Saturday, May 16, 2009

The Health-Care Debate

Peggy Noonan makes an excellent point in this morning's Wall Street Journal: "As the federal government claims ever greater powers, its language has become vague to the point of meaningless and meaningless to the point of menacing" Link here.

In particular Noonan calls out Health and Human Services Secretary Kathleen Sibelius for answering a question: "in that dead and deadening governmental language that does not reveal or clarify but instead wraps legitimate queries in clouds of words and sends them on their way."

An example: Sibelius was talking about: "single payer plan vis-a-vis private multiparty insurers."

Why do government officials talk this way? I think that it's a rhetorical ploy.

Noonan identified the first part of the ploy: the people who are talking this talk are "extremely bright and pleasant types with no particular and personal knowledge of business in America."

In other words, they traffic in academic jargon because they do not know what they are talking about.

The second point is that they are trying to persuade us that they know more than everyone else, especially those unfortunate souls who have actual experience.

The more we are persuaded of their superior intellect the more we will feel comfortable allowing them to reform the system.

Their reforms are not about making the system work better or providing more care for more people.
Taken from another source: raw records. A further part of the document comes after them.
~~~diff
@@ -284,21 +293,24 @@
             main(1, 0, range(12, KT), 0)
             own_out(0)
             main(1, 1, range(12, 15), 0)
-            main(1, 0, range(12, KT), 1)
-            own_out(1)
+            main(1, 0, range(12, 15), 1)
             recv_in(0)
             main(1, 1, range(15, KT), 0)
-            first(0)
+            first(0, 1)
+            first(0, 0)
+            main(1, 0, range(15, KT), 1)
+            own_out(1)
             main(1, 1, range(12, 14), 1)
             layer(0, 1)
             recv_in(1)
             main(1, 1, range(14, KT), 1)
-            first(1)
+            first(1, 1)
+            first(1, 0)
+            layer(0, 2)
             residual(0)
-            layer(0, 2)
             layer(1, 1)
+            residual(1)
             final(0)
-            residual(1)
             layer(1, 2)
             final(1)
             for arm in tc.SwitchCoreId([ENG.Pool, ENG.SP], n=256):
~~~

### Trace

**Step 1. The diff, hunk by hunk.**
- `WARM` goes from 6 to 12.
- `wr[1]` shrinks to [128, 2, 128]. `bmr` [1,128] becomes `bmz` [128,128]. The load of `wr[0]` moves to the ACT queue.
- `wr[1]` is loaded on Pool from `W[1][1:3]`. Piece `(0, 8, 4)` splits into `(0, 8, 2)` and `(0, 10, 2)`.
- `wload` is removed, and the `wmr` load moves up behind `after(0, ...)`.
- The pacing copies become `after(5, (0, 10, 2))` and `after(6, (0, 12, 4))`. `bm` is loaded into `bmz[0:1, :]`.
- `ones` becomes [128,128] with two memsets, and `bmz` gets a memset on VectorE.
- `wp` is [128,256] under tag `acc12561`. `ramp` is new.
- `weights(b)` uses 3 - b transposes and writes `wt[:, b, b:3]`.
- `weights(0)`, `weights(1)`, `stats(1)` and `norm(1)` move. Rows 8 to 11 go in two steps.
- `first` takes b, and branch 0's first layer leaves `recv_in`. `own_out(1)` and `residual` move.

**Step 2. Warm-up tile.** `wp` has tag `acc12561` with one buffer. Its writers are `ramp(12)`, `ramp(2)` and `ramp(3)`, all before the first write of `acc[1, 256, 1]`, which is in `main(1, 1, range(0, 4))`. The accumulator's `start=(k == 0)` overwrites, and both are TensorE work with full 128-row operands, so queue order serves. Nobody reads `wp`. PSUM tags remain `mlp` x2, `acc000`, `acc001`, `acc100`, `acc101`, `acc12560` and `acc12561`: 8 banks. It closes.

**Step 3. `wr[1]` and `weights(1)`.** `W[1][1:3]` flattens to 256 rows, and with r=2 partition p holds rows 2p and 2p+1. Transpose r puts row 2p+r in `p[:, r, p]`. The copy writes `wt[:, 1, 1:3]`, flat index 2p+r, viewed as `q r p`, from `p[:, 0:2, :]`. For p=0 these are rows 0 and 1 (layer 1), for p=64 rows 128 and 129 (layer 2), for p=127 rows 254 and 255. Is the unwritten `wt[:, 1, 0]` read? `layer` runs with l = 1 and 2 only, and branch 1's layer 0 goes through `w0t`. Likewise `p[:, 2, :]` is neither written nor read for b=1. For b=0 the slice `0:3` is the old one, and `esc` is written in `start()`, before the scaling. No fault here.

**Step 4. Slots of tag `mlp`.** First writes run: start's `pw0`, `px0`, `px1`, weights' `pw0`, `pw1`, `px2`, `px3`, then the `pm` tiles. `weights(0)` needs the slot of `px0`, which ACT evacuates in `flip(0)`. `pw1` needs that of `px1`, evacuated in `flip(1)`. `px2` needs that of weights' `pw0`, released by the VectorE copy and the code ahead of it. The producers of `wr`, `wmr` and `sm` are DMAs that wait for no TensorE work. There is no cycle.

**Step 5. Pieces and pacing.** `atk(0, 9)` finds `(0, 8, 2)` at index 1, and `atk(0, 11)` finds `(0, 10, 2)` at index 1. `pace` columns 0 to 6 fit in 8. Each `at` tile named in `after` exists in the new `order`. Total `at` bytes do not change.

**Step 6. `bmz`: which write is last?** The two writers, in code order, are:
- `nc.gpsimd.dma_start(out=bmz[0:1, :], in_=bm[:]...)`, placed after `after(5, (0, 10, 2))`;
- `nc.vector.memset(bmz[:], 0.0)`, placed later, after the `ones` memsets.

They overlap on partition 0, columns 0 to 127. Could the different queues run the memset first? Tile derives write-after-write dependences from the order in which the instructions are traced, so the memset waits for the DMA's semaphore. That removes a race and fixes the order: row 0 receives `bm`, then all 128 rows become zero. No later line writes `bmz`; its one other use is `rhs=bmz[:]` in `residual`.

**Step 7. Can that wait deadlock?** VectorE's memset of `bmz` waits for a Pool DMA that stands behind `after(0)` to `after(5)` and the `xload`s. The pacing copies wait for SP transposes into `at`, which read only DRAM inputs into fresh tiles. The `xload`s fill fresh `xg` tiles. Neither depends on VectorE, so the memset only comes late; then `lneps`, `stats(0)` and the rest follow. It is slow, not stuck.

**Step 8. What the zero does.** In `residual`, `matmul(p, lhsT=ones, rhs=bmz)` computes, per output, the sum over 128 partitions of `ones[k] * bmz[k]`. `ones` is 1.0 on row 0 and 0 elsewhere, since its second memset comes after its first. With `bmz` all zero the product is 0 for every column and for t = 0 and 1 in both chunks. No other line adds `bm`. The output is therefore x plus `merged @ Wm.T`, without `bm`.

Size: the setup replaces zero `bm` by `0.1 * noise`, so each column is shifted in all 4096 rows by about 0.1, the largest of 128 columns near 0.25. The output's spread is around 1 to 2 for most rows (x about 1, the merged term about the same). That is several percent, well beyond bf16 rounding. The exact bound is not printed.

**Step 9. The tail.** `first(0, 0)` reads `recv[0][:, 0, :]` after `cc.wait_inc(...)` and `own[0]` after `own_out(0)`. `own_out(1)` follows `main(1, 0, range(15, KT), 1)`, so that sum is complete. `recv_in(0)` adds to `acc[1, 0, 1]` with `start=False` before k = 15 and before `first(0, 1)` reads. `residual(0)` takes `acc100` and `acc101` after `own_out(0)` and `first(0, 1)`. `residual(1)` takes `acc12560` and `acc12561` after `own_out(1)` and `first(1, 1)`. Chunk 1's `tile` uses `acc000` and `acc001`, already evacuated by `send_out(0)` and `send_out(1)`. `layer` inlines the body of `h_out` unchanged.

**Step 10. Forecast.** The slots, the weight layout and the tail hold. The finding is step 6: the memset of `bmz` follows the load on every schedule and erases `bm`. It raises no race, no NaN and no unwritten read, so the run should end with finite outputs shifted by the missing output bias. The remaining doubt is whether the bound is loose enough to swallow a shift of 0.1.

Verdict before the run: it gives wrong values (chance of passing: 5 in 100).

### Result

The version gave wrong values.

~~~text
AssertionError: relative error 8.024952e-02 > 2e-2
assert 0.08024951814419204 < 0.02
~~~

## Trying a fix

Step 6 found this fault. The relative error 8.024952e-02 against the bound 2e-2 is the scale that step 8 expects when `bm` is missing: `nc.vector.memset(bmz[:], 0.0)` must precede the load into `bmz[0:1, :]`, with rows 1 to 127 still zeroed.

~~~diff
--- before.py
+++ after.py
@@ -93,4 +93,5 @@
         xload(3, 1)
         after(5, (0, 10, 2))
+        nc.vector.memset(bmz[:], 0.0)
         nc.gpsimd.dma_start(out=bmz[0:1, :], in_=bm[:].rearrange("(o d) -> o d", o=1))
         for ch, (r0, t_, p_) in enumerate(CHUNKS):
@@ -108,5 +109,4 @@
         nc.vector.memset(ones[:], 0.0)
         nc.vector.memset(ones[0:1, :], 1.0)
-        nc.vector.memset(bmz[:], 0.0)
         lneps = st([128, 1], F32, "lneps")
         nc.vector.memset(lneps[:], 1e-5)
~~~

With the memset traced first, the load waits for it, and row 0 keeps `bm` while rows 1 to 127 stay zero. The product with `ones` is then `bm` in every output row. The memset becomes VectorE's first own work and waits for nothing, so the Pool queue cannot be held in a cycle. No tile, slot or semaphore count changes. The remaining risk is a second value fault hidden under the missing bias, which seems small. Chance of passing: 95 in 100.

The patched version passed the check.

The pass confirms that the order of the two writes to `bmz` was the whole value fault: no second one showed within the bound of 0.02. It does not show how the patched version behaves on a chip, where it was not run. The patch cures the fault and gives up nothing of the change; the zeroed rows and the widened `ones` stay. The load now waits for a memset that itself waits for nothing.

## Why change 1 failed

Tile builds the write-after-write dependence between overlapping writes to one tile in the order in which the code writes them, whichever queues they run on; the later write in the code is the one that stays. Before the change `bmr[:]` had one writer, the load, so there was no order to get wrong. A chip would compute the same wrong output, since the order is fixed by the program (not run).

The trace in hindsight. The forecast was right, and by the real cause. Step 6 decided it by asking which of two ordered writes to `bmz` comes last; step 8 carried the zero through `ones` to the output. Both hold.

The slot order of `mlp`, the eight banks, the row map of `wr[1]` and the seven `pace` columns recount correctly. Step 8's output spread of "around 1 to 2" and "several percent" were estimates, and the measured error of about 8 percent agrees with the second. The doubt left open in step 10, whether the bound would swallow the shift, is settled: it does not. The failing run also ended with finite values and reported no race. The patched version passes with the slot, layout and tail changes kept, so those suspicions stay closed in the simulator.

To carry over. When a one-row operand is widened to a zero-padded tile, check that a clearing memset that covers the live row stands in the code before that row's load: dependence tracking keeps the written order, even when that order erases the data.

Not at all. They want the system to conform to their vision of an ideal health care system.

If it is impracticable, if it forces the country to ration health care, if it is far too expensive to sustain... well then these same great thinkers will gin up their mental faculties to figure out who to blame. I can guarantee that they will not be on the list.

Clearly, Peggy Noonan is right that "the indecipherable language of government has actually become dangerous to the well-being of the nation."